How was the 4% rate in InterDigital v Lenovo arrived at? It was the interest provided for late payments under a licence agreement entered by the two parties. The court observed that across the comparable licences introduced by the parties, “the lowest rate was 3% and a common rate was 10%” for late payments. 

A fairer approach would use a rate based on one or both companies’ cost of capital. This figure represents the minimum return that a company expects to earn on its investments, so it more accurately reflects the economic impact of delayed royalty payments. In the InterDigital v Lenovo case, the High Court heard evidence that InterDigital’s weighted average cost of capital (WACC) for the previous five to 10 years was 10.5%, and that this figure was fairly typical for InterDigital’s industry.  

During the Court of Appeal arguments in the InterDigital v Lenovo case, Lenovo had argued that there should be no interest on past sales whatsoever.  

A rational response 

Key to the Court of Appeal’s ruling was its belief that “any rational SEP owner would want to be paid sooner rather than later”.  

Ericsson protested that interim payments are not all that useful because, since they are subject to future adjustments in a final verdict, they cannot properly be recognised as revenue under GAAP principles.  
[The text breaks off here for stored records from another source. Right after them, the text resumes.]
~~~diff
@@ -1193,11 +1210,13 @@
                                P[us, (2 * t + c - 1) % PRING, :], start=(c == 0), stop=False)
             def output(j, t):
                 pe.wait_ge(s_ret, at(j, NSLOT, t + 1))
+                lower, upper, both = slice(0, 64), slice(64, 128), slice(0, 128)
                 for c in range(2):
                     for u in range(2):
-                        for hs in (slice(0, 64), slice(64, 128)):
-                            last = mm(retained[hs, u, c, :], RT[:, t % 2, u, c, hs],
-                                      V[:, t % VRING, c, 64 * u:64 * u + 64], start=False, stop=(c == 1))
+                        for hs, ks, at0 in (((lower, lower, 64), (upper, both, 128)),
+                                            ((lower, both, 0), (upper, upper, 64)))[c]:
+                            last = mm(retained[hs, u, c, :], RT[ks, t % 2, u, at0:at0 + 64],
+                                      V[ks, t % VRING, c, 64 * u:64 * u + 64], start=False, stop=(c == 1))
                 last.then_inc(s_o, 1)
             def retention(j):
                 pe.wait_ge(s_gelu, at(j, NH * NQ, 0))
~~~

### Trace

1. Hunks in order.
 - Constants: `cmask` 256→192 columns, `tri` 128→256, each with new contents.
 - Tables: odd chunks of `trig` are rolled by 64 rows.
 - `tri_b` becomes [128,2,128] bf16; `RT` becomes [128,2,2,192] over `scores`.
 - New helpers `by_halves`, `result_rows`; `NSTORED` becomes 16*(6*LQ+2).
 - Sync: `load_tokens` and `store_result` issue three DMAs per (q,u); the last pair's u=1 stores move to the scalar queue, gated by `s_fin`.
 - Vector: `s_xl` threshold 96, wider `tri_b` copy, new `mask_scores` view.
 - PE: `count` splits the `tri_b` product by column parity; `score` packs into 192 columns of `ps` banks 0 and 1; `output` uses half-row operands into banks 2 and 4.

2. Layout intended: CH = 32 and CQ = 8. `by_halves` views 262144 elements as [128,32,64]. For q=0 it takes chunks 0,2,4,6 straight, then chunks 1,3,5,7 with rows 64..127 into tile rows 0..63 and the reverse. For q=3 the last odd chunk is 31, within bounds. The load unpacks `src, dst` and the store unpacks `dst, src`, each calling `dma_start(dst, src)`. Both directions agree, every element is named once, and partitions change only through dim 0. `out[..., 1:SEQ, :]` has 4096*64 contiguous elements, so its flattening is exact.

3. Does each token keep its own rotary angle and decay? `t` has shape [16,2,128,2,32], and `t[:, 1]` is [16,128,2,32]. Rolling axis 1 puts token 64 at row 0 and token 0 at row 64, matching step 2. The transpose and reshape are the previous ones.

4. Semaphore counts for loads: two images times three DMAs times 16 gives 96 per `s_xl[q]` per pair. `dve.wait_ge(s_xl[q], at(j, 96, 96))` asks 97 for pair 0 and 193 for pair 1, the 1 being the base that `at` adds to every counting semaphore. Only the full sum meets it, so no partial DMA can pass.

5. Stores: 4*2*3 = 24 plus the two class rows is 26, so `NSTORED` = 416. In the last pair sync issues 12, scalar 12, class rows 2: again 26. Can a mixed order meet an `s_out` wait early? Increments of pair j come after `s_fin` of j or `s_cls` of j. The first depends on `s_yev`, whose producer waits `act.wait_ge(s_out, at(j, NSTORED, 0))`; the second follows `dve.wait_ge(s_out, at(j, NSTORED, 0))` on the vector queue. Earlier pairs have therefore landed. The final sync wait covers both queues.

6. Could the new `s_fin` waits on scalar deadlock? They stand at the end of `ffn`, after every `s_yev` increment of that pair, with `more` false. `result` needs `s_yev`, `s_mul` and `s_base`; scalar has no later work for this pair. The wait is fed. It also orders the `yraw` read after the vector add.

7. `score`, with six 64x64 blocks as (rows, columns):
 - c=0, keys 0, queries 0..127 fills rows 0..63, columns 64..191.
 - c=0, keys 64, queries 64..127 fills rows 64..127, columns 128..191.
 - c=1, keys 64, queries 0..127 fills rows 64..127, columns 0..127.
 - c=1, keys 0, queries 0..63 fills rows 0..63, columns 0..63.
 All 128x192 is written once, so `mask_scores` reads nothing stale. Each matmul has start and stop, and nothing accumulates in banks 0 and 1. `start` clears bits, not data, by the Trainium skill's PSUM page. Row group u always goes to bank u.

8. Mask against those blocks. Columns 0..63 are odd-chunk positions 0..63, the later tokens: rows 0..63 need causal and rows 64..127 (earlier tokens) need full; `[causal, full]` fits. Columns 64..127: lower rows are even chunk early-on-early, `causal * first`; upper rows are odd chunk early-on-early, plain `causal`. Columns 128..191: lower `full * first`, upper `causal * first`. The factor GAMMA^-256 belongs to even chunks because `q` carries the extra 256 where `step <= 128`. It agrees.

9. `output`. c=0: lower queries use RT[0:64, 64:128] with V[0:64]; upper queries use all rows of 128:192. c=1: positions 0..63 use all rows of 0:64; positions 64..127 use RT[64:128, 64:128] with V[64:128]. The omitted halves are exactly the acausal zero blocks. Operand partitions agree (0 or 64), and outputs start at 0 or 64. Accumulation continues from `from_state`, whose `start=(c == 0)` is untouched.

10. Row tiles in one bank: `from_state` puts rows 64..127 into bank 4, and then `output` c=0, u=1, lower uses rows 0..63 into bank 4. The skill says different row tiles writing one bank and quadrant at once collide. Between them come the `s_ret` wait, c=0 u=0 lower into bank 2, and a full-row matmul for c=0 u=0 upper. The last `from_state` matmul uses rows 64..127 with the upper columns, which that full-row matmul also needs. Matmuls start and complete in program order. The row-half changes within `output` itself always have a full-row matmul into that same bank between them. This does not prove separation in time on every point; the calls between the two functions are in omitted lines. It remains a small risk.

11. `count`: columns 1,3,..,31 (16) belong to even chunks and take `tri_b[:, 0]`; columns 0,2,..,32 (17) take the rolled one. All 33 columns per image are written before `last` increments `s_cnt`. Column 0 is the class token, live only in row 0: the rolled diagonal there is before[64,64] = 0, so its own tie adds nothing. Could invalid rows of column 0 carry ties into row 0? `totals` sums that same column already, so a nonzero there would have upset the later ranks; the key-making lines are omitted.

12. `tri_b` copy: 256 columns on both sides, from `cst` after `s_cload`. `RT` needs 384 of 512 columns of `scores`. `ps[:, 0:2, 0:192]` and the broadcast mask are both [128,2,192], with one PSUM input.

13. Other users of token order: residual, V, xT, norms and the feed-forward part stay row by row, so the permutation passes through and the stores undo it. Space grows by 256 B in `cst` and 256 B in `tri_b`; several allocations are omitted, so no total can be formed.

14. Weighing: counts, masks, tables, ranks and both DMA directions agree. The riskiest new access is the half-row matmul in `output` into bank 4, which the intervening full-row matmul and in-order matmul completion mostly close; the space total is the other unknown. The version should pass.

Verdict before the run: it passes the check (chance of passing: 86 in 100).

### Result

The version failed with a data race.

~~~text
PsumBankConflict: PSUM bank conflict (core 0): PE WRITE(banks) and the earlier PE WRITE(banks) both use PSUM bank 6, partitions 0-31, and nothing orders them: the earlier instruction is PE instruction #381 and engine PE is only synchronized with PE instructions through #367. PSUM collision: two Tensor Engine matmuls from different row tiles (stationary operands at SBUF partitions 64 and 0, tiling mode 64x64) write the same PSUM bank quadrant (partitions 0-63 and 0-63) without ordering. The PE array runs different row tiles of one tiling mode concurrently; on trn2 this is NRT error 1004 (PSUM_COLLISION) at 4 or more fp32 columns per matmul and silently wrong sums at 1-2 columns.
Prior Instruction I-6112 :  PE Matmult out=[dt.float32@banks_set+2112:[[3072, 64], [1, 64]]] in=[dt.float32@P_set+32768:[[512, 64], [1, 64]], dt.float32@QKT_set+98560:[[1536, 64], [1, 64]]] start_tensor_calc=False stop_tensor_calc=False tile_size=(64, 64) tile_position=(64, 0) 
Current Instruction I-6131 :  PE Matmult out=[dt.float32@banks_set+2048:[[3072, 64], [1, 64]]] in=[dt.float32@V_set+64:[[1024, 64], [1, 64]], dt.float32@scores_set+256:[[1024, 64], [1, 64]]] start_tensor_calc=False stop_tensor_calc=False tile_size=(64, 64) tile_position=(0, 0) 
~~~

On the other side of the ledger, by entering the interim licence, Ericsson would effectively be walking away from injunctions it had obtained from other courts and de facto subscribing to the notion that Lenovo had not been an unwilling licensee. In other words, it would be giving up a lot for nothing.  

The court dismissed this argument, fundamentally misunderstanding the financial realities of operating as a publicly traded company.  

Is Ericsson a rational actor? It is a $277 billion business accountable to its shareholders. Refusing to enter the interim licence with Lenovo in the wake of the Court of Appeal’s decision was a big call to make. The fact that the Swedish company has taken this course shows just how far off base the Court of Appeal judgment was. 

Matteo Sabattini is executive adviser, government affairs at Sisvel 

This article was prepared by him in a personal capacity. The opinions expressed within it are the author’s own and do not necessarily reflect the views of Sisvel. The content is for informational purposes and should not be taken as legal advice.